49 Winchester, London Lafayette, October 22 2023

Proficiency is not to be sniffed at. Years of individual and band practice, playing in front of people in increasingly less dirty venues, tweaking the transitions between the numbers and getting heard by the right people all lead to a band headlining their first show on a different continent across an ocean.

49 Winchester opened for Luke Combs on his jaunt around Europe, playing 13 countries and entertaining hundreds of thousands of people. They will – and I don’t know if they were allowed to say this – be back in London at the end of May 2024 playing KOKO, just down the road from the Lafayette. Judging by the packed house where even a sardine would complain of having too little room, they will have no trouble filling the many-levelled venue which in January will see Melanie C celebrate her 50th birthday.

How many of the fans buying ticket for their current and future show were turned on to them by Luke himself when he posed in a 49 Winchester shirt? Isaac Gibson returned the favour in London by wearing a Luke Combs t-shirt. The big numbers were dispatched with panache, including Russell County Line, Damn Darlin’ and the title track to their brilliant album Fortune Favors the Bold.

From their third album III, which came out deep in the pandemic, came Chemistry, Everlasting Lover, Hays Kansas and It’s a Shame.
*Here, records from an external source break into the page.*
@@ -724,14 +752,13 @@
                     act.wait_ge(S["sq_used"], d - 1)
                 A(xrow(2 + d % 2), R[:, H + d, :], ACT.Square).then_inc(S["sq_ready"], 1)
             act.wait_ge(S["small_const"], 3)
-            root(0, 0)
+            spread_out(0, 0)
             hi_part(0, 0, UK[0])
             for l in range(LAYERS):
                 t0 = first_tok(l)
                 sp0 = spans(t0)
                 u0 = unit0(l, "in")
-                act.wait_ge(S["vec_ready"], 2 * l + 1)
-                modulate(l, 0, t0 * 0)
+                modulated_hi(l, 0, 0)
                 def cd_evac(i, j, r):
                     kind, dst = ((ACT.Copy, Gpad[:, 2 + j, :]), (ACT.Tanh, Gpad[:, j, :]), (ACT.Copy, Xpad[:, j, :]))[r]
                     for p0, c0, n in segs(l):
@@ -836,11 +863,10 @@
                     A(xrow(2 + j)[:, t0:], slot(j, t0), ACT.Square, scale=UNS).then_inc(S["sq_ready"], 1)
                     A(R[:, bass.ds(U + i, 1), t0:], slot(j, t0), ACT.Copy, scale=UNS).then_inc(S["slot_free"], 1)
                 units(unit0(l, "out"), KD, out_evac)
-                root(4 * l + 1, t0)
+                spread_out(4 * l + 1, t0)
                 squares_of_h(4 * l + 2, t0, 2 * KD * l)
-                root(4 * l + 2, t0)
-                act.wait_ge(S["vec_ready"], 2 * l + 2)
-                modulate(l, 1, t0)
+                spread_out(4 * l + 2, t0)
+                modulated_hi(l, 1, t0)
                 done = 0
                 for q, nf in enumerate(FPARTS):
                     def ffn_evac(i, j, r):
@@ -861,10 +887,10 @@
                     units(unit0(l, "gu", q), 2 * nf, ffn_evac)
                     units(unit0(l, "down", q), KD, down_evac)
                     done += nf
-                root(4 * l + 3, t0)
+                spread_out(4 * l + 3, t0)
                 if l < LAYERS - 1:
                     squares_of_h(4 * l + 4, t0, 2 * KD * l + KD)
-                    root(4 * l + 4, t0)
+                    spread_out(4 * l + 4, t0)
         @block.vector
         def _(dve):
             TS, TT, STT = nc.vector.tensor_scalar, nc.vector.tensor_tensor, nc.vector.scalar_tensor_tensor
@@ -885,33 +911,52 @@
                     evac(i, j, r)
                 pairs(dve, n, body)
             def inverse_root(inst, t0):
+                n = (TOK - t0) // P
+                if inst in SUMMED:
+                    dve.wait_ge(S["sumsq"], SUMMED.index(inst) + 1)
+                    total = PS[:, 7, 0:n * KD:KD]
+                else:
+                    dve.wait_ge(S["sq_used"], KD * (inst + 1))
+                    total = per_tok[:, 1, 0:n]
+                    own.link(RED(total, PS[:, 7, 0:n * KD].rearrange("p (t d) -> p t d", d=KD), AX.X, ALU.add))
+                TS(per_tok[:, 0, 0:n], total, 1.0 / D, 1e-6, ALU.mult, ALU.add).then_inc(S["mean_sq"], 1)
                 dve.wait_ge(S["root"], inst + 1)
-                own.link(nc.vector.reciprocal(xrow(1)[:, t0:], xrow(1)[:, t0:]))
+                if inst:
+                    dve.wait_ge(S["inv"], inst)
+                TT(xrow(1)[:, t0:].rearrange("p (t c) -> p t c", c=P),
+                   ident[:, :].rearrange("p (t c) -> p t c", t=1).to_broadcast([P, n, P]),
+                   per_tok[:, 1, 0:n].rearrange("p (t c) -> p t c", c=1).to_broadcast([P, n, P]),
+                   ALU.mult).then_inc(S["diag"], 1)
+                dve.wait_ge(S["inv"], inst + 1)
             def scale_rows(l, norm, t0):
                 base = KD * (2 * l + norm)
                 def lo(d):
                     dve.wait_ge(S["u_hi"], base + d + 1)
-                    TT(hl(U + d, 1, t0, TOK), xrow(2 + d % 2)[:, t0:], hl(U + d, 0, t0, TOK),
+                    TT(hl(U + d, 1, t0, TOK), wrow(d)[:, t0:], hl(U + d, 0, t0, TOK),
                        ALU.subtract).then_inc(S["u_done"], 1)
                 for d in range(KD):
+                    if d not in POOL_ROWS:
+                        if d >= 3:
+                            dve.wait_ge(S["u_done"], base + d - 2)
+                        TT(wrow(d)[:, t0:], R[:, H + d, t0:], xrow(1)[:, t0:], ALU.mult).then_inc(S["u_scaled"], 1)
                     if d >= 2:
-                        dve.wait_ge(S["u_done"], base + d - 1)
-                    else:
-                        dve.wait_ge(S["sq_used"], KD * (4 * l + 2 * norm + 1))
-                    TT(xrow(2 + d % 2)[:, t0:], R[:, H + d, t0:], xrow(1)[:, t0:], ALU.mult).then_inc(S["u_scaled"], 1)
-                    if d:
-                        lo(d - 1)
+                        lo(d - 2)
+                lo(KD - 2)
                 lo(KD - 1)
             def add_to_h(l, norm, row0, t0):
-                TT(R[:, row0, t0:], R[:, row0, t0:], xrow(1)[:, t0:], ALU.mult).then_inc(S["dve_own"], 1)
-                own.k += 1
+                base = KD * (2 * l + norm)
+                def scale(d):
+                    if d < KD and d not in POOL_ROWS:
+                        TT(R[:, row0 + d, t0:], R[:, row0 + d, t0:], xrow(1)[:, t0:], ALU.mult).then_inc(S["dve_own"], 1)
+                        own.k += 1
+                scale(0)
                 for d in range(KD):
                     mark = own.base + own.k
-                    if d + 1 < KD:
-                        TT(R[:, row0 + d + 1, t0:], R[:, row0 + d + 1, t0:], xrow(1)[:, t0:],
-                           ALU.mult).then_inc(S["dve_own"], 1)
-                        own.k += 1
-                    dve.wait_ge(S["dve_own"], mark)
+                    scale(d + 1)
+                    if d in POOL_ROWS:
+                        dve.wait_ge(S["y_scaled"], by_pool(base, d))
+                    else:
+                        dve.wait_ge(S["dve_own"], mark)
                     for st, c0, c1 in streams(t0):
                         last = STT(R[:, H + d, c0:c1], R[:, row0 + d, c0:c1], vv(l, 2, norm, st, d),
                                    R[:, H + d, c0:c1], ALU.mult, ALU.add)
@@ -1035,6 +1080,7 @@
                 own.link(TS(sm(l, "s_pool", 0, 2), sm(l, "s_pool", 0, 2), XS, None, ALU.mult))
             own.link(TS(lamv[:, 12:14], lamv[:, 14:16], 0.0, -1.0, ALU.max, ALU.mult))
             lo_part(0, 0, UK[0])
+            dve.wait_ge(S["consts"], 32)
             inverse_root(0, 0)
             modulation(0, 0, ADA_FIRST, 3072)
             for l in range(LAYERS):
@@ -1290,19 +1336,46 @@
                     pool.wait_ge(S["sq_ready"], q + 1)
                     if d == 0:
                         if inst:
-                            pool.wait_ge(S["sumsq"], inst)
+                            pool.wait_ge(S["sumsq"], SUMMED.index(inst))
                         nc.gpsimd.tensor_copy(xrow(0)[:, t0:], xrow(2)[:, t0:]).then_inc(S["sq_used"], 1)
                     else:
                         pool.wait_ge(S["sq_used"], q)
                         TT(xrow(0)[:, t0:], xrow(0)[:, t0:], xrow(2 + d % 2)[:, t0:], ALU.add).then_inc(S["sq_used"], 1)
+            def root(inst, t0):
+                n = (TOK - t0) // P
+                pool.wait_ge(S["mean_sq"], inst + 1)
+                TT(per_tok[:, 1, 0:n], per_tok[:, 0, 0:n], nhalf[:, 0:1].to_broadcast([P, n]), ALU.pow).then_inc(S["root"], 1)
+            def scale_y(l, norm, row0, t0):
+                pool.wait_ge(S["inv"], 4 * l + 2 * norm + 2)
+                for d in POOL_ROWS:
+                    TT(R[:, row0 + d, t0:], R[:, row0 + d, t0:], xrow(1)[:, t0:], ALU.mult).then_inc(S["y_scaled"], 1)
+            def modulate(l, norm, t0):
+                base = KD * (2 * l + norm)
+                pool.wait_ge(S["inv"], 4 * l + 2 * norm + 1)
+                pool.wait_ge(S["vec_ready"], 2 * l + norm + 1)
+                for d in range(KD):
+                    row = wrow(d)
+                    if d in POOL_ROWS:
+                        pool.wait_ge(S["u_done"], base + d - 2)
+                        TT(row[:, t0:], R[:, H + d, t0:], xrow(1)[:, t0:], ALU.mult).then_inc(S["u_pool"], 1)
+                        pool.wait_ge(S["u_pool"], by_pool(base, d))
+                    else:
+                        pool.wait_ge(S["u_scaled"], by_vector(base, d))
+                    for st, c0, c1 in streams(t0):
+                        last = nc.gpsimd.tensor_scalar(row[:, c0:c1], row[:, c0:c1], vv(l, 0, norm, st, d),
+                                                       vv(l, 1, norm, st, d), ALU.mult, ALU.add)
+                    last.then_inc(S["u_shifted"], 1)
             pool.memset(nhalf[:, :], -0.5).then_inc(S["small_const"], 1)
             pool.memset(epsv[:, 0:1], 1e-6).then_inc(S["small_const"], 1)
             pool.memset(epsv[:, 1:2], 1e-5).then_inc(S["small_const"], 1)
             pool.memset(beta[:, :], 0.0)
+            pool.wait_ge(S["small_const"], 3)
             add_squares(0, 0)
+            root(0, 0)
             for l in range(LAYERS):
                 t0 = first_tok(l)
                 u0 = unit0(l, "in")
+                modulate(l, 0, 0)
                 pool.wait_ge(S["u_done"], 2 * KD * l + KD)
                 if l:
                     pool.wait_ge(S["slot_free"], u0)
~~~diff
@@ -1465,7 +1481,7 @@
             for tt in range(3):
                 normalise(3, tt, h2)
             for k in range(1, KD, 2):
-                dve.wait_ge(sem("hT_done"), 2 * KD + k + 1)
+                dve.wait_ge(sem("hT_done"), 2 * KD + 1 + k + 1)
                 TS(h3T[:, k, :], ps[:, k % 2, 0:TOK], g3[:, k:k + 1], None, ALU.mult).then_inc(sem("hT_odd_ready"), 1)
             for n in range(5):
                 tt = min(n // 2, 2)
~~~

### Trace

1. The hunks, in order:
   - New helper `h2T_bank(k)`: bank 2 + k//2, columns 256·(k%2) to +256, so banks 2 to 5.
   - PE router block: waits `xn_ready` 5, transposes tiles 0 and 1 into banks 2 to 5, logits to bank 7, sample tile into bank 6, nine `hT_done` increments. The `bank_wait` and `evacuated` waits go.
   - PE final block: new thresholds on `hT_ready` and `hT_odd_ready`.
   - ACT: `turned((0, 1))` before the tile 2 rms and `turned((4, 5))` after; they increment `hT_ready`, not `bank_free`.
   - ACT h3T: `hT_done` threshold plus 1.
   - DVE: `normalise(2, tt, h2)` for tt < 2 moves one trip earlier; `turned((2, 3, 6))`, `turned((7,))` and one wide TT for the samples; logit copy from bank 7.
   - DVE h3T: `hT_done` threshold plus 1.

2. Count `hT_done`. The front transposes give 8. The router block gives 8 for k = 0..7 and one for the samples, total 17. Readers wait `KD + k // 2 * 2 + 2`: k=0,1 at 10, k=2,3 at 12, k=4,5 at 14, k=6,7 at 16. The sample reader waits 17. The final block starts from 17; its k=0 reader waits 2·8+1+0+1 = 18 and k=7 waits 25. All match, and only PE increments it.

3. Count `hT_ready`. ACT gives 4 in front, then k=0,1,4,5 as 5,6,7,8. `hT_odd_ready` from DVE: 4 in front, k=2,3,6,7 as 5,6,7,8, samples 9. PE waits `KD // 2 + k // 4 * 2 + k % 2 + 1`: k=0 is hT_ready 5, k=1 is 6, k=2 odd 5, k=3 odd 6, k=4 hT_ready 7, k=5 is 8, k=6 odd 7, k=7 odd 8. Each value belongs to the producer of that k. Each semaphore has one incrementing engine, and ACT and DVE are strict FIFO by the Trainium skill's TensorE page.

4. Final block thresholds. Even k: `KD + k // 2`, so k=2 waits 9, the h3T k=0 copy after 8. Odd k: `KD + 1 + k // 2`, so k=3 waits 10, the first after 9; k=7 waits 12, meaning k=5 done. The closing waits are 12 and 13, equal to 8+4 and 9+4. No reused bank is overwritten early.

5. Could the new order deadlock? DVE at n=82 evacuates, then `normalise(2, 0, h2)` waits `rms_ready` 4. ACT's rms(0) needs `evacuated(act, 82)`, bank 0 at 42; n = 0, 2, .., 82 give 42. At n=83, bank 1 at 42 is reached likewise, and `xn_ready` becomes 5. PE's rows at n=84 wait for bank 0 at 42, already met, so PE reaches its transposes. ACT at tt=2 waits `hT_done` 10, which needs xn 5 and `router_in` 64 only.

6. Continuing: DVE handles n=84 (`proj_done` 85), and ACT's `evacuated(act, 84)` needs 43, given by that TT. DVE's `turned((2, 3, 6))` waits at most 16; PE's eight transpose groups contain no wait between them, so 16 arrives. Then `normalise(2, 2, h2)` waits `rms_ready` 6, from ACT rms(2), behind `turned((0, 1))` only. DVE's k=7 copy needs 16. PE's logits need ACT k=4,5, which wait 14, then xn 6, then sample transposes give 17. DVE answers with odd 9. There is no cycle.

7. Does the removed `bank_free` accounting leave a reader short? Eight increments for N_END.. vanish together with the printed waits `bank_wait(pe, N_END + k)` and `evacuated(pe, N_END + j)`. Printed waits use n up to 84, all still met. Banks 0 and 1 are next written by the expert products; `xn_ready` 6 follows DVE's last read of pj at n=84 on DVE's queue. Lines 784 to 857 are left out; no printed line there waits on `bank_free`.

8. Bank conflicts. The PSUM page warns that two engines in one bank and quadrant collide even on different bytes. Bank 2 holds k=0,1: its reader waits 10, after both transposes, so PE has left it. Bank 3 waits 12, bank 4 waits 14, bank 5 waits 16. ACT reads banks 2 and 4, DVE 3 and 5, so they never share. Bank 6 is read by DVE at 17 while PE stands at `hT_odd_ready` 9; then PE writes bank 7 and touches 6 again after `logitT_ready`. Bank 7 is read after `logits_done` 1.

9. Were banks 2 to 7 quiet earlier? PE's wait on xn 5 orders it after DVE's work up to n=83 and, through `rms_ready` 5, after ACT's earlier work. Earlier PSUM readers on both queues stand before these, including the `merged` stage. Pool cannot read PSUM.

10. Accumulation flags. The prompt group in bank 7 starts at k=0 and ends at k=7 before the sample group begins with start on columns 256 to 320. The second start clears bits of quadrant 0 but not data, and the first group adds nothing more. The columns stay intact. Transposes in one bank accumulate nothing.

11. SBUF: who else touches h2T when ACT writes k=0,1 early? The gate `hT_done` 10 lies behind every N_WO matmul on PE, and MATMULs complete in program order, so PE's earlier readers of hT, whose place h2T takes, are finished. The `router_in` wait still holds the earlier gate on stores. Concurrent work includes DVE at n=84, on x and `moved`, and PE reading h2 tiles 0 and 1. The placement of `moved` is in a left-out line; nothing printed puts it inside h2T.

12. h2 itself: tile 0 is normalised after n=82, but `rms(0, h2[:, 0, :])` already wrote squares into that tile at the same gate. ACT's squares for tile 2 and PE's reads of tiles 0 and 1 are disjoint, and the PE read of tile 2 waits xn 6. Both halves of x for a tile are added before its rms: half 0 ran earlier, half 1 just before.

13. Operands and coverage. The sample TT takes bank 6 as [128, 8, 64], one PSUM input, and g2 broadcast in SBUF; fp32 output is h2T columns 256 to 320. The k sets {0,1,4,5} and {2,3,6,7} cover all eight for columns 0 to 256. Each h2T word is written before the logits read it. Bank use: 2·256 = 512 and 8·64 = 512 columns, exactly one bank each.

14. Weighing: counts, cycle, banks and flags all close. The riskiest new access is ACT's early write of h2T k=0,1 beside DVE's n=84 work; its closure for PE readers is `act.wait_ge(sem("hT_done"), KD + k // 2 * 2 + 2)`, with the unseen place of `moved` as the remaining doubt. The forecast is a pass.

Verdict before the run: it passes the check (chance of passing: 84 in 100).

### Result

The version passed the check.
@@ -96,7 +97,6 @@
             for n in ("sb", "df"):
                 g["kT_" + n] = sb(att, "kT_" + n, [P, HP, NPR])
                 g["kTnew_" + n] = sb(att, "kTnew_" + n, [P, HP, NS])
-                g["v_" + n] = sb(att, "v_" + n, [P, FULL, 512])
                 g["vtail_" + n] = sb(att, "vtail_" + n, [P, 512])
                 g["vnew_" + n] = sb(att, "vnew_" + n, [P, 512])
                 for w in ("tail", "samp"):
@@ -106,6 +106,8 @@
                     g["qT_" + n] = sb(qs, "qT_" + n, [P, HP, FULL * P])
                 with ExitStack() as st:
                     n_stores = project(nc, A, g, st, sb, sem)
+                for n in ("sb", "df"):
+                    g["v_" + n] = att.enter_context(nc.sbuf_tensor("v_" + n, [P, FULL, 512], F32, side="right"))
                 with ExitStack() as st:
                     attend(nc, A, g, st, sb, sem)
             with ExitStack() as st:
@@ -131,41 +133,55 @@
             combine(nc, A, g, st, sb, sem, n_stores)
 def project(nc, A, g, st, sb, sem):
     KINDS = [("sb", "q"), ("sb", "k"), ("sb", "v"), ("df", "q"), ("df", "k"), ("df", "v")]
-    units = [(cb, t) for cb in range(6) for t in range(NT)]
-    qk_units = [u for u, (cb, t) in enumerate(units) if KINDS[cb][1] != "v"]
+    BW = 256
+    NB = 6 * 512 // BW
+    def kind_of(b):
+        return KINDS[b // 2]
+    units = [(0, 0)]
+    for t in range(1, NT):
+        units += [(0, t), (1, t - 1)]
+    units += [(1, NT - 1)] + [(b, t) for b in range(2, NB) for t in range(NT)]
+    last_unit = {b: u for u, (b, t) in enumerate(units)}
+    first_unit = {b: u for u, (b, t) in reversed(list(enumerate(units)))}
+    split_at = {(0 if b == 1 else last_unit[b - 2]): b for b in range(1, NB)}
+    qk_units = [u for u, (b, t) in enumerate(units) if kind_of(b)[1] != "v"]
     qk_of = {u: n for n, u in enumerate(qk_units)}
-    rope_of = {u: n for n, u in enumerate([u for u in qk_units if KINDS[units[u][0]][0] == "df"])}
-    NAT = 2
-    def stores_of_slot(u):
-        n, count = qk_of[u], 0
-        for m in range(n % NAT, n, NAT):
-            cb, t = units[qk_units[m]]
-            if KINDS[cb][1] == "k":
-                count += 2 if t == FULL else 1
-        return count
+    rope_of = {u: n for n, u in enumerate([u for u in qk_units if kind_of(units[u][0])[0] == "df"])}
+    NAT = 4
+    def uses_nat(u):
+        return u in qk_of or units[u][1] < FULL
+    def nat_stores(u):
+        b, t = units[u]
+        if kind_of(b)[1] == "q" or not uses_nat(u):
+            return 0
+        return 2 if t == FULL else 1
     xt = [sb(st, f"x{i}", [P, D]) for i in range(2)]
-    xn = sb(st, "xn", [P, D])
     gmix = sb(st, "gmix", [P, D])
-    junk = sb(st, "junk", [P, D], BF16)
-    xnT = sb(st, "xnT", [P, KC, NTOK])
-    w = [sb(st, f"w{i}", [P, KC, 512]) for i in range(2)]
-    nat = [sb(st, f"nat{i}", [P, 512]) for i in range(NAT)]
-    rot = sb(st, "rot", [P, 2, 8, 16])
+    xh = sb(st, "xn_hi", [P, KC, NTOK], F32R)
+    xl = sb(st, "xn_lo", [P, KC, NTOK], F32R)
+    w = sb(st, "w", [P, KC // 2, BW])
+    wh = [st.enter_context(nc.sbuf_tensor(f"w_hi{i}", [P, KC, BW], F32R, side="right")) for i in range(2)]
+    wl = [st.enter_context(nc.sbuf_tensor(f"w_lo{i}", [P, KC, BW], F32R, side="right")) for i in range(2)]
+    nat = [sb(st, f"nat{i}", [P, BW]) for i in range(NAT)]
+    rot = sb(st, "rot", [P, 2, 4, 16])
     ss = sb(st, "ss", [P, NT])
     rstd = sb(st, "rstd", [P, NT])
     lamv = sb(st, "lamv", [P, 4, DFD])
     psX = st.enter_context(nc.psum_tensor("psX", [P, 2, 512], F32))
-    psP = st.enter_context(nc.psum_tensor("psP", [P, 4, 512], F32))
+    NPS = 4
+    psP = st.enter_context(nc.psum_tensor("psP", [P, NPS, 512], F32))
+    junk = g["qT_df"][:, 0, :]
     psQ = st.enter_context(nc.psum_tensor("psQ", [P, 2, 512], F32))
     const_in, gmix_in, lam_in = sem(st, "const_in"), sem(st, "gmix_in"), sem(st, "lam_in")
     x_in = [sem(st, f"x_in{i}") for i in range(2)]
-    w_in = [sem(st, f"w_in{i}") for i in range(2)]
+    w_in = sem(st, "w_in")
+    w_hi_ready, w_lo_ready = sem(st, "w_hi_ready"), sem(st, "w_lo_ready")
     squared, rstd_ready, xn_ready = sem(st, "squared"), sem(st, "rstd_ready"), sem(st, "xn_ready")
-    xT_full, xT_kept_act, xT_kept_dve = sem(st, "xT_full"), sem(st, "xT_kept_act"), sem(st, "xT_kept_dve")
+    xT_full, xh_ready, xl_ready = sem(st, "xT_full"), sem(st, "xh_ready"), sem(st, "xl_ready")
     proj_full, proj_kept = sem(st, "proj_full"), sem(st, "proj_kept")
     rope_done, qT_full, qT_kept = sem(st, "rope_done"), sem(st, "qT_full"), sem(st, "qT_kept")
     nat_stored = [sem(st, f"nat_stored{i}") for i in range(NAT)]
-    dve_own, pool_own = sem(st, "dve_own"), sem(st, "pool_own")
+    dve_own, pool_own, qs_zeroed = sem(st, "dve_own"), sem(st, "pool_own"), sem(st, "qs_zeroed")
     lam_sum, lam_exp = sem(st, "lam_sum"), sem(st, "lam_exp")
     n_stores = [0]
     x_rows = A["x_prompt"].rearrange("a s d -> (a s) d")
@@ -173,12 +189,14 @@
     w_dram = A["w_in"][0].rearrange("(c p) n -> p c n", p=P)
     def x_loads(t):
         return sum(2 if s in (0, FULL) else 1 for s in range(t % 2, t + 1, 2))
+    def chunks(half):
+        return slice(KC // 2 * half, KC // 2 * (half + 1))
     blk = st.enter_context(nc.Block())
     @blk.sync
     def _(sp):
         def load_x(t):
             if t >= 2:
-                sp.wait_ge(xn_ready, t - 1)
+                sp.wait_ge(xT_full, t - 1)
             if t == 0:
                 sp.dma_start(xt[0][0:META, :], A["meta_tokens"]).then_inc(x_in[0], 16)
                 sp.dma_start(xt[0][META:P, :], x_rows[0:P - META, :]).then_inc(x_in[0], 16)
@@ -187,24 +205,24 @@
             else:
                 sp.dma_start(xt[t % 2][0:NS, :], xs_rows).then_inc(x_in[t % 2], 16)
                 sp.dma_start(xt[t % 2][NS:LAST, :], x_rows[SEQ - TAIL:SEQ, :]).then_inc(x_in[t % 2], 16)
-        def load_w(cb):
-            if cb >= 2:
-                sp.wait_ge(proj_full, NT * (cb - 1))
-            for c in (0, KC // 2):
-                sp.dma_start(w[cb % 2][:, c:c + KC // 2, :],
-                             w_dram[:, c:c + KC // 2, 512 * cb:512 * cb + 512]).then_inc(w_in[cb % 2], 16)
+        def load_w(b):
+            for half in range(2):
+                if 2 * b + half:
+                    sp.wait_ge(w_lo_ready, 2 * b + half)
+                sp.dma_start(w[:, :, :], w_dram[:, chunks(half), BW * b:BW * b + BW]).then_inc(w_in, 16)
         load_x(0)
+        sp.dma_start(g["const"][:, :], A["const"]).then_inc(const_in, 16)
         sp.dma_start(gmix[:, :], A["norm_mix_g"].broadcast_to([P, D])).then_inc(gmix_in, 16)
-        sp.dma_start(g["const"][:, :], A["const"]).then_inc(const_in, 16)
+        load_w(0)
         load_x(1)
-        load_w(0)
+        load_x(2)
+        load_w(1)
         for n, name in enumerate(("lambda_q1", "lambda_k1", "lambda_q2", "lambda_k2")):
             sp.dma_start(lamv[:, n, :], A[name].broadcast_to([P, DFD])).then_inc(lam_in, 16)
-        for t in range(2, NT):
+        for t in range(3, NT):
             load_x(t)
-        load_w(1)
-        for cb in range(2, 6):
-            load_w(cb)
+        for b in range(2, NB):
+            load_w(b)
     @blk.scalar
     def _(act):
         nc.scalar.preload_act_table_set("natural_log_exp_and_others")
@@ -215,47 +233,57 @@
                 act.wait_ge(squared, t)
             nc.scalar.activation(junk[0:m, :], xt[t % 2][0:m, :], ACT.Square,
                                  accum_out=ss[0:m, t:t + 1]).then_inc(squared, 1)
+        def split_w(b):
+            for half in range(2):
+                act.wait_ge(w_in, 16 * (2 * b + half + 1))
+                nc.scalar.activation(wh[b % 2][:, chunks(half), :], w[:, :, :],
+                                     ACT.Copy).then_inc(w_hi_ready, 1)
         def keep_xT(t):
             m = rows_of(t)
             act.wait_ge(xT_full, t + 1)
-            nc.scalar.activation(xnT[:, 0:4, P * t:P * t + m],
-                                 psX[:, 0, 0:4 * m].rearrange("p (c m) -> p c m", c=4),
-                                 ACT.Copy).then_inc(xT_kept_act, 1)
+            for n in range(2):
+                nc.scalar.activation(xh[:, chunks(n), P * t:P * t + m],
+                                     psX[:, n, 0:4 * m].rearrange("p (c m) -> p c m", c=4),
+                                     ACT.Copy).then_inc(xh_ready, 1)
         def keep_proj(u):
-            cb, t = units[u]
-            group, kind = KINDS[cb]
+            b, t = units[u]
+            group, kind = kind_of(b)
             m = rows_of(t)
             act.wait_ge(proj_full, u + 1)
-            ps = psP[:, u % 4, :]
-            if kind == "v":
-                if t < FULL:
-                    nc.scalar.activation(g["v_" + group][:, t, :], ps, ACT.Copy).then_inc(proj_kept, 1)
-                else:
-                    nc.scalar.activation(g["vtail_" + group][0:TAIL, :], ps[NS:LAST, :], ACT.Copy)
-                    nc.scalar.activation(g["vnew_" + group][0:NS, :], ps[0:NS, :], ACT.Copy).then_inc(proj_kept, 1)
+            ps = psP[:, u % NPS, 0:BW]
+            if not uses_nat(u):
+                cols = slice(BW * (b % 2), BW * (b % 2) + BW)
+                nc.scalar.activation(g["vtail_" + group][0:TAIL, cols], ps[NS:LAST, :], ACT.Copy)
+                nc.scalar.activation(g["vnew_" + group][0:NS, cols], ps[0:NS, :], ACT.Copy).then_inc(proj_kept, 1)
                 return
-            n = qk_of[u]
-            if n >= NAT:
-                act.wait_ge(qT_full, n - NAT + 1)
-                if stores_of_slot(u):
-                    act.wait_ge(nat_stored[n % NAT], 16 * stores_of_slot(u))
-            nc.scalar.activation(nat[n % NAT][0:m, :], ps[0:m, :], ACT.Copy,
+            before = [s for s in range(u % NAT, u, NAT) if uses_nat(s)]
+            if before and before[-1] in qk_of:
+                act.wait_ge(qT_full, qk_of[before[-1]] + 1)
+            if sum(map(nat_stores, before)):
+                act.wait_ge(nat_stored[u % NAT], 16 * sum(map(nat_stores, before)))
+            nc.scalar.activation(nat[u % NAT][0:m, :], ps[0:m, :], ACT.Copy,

For those fans who saw them supporting Luke earlier in the week, they added the extraordinary All I Need, whose opening riff is the answer to the question: Has Southern rock run out of new riffs?

The band from a small town in Virginia brought the sound of American bars to Kings Cross, and also covered a Waylon Jennings song called I’ve Been a Long Time Leaving (But I’ll Be a Long Time Gone). Their main set ended with the closing track Last Call, before which they played I Think I Should Have Stayed in Tulsa, which will be on their next album.

As I listened to one finely crafted barroom rock’n’roll song after another, I had two realisations. One: after playing the O2 Arena this week, it must be nice to see the back of the room and the whites of each other’s eyes. And two: once people invented Southern rock, it’s very hard to improve on it, like the solution to a mathematical problem or the Bible. Except you can dance to 49 Winchester.

I would have liked more solos from pedal steel player Noah Patrick, but the crowd got their money’s worth from Bus Shelton’s guitar solos, some of which were put through a slushy wah-wah pedal. To the left of Bus and Isaac, the real star of the show emerged. Tim Hall had perpendicular keyboards set up and sometimes stood up to play his parts, whamming his hand across the keys.

If the whole room hadn’t already been standing up, they would have done so too. This music, and the proficient way in which it is performed, is too good to be heard sitting down.